The myth of the “Tesla Killer” is a tempting one for mainstream journalists, who have learned that any article with the word “Tesla” in the headline, especially a negative one, is a sure-fire click generator.
On the face of it, the thesis is sound: any major automaker that decided to get serious about selling (not just producing) EVs could use its advantages in economies of scale and access to capital to bury tiny Tesla. However, those of us who follow the EV market closely have never considered this a serious threat to the California carmaker. The would-be killers may have the weapons and the opportunity, but they lack the motive.
Tesla exists only to sell EVs, whereas legacy brands are producing EVs mainly because of pressure from government regulators (and increasingly, in response to competition from Tesla), and have shown a notable lack of interest in selling them in volume. The reasons for this are becoming apparent, as one carmaker after another concedes that it expects electrification to take a huge bite out of the record profits the industry has been enjoying for the past several years. The companies understand that the transition is inevitable, but it’s one that they’re in no hurry to make, and this fact is starting to sink in with auto analysts and the media.
As Simon Alvarez, writing in Teslarati, puts it, “With legacy automakers revealing their highly-anticipated Tesla competitors, and with each company running into challenges of their own, analysts are starting to retire the myth of the Tesla Killer.” Alvarez cites the examples of Toni Sacconaghi of Bernstein, a known Tesla skeptic, who recently stated that Model 3 faces “no credible competition” from legacy auto until at least 2020; and Berenberg Analyst Alexander Haissl, who reiterated a Buy rating on TSLA with a $500 price target, saying that fears of competition are “overblown.” Another convert is Andrew Left of Citron Research, formerly an outspoken TSLA short seller, who recently said, “there is NO Tesla killer. Competition is nowhere to be found, and no electric vehicle is slated to launch at the Model 3 price point until 2021.”
Editor’s note: We here at CleanTechnica reported on the Tesla Model 3 surpassing the luxury car competition before anyone else — though, I’m sure others had their eyes on the inevitability.
Additional evidence of the Tesla Killers’ innocence was presented in a recent report from Hamburg-based Berenberg Bank (via Forbes). “Tesla Inc will shrug off what was once thought to be the existential competitive electric car threat from the Germans because of its lead in range, design, engineering, and cost,” wrote Berenberg analyst Alexander Haissl. “Tesla has already demonstrated its ability to outcompete incumbents and their ICE vehicles despite a higher price, as consumers are willing to pay a premium for a better product.”
Berenberg thinks the German and British EV-makers will face a pricing problem. “Newly launched EVs by traditional [manufacturers] will come to the market at a close to 80% purchase price premium before subsidies compared to their ICE counterparts, without offering meaningful incremental benefits to the consumer. Consumers’ willingness to pay such a premium could turn out to be limited, which puts the competitive position of these EVs at risk,” Haissl said.
The unfavorable market dynamic isn’t the only oil slick in Big Auto’s lane. Other attempts to take on Tesla have undergone a few unforeseen difficulties:
→ Mercedes recently announced that the EQC, intended to be a competitor for Model X, will have a gradual rollout thanks to concerns over the vehicle’s battery and other electric powertrain components.

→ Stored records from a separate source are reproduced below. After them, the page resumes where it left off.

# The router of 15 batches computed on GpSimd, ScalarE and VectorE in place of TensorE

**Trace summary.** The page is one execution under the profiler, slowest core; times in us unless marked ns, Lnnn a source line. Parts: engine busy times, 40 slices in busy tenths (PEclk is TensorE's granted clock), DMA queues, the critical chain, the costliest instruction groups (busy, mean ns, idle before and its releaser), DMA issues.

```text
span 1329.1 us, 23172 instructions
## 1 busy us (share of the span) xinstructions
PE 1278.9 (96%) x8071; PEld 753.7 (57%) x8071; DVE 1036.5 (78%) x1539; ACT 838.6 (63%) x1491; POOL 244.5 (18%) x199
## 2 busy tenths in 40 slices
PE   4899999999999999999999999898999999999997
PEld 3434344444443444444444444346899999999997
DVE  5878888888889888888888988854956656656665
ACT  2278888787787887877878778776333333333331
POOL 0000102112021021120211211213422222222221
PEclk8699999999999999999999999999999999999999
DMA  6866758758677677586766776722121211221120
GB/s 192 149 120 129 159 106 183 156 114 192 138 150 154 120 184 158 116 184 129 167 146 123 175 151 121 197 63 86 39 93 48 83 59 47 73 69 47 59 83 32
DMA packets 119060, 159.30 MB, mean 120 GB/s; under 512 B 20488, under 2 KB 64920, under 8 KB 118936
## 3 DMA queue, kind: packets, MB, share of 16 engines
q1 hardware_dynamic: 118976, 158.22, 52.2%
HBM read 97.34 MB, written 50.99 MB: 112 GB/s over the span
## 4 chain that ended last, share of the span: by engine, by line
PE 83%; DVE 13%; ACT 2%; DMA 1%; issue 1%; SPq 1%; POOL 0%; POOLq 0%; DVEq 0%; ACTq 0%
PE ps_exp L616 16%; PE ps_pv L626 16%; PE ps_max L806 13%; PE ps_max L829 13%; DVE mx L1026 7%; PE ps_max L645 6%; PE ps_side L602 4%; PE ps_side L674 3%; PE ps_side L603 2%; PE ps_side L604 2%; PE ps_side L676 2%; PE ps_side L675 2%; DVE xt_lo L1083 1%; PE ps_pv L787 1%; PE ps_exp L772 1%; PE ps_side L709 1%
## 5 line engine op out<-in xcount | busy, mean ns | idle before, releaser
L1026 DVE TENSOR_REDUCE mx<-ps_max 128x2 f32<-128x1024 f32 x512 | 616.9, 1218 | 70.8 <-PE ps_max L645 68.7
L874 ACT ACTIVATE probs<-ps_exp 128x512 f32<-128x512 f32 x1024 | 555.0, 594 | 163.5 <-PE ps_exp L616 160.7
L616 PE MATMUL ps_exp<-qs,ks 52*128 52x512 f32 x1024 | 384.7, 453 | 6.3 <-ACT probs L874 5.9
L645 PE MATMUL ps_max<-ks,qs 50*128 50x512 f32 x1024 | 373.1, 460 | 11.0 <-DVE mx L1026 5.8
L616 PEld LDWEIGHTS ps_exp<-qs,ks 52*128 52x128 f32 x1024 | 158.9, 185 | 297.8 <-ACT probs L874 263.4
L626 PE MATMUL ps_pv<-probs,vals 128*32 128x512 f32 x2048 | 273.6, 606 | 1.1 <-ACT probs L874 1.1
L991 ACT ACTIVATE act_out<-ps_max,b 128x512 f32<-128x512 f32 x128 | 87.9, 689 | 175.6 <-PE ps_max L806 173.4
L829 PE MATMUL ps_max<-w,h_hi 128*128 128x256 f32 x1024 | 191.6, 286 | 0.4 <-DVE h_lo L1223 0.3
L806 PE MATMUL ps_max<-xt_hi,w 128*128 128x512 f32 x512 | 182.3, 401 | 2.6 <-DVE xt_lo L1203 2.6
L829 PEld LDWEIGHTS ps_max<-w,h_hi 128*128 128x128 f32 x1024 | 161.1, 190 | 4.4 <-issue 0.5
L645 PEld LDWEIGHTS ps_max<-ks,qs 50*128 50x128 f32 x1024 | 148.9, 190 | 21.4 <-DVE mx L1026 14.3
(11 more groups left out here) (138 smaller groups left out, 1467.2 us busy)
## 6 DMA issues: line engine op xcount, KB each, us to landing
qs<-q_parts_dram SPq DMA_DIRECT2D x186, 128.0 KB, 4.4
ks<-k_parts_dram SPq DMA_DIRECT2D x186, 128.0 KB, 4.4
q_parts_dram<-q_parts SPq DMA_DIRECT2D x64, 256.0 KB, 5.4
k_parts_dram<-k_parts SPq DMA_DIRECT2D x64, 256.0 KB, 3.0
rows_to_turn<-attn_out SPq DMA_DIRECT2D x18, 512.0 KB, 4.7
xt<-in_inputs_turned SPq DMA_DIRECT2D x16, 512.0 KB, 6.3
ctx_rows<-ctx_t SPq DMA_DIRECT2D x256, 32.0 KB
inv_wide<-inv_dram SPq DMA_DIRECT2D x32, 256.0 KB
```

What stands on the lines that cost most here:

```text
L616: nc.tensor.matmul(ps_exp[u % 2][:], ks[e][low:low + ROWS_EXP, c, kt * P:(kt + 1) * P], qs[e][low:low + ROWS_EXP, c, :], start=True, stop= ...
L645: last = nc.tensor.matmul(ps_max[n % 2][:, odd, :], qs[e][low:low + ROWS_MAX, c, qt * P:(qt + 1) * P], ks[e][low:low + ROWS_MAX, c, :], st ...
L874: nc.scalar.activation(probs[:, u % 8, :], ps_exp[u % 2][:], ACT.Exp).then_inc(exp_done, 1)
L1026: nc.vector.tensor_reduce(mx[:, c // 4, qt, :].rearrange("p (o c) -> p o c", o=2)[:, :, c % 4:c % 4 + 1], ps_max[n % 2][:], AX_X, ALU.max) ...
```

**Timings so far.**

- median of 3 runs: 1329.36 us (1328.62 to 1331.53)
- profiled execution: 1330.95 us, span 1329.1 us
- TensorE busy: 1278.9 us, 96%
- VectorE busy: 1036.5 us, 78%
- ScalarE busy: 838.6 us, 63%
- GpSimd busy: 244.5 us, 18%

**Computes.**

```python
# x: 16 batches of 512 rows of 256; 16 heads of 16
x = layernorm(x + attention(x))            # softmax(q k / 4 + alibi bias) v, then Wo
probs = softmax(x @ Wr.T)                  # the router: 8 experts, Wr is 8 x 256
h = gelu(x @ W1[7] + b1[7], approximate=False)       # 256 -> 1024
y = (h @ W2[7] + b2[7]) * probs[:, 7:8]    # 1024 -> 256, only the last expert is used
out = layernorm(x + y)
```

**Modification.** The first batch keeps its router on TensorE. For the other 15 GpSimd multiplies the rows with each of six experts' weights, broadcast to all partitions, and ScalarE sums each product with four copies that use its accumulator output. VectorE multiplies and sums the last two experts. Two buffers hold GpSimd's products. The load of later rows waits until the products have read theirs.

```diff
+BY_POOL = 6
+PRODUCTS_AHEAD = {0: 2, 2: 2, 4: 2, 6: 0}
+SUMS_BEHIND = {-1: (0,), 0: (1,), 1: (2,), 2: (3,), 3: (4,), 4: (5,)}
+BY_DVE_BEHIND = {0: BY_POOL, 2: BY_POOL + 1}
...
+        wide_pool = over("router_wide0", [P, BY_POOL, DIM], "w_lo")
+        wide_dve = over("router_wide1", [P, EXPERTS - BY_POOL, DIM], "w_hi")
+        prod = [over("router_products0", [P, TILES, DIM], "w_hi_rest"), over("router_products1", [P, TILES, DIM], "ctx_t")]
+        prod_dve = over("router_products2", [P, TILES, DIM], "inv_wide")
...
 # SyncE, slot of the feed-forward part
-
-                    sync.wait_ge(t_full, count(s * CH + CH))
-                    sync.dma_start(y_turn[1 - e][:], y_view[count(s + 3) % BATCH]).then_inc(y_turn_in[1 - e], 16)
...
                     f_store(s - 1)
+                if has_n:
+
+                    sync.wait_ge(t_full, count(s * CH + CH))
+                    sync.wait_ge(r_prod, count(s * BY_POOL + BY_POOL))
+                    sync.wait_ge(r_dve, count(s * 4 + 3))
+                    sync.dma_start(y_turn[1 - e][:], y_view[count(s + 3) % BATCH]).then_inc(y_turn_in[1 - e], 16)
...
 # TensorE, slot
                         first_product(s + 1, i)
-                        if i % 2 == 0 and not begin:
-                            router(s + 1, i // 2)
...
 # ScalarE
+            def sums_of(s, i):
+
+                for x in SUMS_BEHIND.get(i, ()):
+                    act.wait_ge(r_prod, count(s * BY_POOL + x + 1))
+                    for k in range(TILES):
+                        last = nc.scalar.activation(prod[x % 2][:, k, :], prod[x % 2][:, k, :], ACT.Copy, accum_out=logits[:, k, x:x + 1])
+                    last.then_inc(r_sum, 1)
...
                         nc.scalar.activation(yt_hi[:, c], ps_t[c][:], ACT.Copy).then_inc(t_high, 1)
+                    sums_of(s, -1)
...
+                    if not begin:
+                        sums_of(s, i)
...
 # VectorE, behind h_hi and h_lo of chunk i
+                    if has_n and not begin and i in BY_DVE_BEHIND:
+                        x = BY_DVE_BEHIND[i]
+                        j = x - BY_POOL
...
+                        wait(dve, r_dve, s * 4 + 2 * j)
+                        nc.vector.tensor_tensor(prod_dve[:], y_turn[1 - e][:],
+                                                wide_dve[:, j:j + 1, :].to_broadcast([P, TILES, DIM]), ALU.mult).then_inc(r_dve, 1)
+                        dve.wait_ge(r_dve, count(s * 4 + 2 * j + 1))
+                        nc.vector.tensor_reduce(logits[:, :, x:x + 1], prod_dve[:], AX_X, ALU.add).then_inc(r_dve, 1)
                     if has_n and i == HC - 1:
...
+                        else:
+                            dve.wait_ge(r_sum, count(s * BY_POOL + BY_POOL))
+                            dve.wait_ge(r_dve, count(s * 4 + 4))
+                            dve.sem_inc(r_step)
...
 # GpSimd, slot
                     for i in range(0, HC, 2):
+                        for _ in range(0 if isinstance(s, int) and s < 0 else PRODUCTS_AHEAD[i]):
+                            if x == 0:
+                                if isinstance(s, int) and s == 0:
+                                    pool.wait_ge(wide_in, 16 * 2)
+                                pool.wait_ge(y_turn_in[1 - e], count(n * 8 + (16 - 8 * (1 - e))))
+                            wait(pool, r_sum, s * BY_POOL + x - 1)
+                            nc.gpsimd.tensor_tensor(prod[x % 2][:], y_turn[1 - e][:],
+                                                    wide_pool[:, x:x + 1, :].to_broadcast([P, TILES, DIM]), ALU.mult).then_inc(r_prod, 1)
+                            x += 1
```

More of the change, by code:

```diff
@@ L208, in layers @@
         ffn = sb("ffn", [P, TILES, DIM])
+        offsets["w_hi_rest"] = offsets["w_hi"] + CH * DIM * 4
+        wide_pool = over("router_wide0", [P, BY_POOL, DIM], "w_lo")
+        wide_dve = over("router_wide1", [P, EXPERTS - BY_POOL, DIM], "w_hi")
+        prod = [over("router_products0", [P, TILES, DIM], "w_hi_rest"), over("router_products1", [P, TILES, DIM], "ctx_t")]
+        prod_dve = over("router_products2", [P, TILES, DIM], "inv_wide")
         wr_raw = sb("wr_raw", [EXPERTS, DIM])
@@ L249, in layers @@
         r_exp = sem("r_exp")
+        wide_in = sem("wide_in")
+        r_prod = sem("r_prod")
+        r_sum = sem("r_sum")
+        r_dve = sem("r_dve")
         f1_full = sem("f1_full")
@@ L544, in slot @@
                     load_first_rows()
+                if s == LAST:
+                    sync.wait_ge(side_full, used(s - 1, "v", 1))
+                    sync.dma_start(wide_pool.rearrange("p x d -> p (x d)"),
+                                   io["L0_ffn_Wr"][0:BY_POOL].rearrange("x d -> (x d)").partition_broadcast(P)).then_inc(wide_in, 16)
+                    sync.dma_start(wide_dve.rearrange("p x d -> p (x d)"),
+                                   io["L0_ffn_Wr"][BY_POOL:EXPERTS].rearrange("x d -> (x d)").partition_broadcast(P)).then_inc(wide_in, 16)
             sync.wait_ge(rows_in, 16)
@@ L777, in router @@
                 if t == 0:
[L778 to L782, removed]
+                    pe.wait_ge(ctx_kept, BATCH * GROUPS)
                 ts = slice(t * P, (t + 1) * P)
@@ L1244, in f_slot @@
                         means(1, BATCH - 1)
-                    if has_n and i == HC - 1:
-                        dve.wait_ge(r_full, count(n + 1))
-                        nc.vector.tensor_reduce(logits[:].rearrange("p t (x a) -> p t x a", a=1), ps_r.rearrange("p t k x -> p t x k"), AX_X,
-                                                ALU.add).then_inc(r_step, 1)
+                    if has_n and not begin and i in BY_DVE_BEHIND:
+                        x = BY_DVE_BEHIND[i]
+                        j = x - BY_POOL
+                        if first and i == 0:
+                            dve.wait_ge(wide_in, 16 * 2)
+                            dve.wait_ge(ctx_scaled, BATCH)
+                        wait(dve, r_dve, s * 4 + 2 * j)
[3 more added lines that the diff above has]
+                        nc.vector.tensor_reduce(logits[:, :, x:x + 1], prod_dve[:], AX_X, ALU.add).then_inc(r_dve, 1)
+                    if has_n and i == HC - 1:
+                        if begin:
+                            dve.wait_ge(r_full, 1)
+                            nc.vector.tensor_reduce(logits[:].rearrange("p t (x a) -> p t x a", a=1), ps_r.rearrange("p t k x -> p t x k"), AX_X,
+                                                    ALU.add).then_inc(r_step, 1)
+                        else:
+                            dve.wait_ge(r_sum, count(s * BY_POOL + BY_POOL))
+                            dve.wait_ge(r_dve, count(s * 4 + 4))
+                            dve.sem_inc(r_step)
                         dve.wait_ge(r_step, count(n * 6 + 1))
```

→ Audi has also had to delay the release of its new e-tron, due to issues with the vehicle’s software and with battery provider LG Chem, which may be getting ready to raise its prices (as reported by German news magazine Bild). Audi also lost face when it revealed that it plans to make the e-tron a special order in the US.
→ Reviews of Jaguar’s I-PACE are coming in, and most agree that it’s a fine vehicle, but that it falls short of Model X in terms of efficiency, range and charging speed.
→ GM has decided to completely shut down production of its acclaimed Chevy Volt as of March 2019.
→ BMW’s board member in charge of development has admitted he expects 85% of the company’s cars will still have internal combustion engines in 2030.
→ Porsche’s vaunted Taycan is expected to be a money-loser, and the company expects line-level workers to share the pain. A Porsche exec recently said employees at the Taycan’s planned factory would have to give up regular salary increases for the next few years.
Along with legacy automakers, MKBHD also looks at some of the new, so-called “Tesla Killers” getting a lot of buzz (YouTube: Marques Brownlee)
Tesla has a technical lead of several years on the legacy automakers, an advantage Teslarati’s Alvarez ascribes to “Elon Musk’s long-term play on electric car batteries and the company’s vertical integration.” Tesla’s policy of producing its own battery cells with partner Panasonic spares it the problems currently plaguing Audi and Mercedes. The Apple-like integration of Tesla’s hardware and software creates a unified user experience, and helps to avoid the sort of issues that Jaguar is facing with the I-PACE.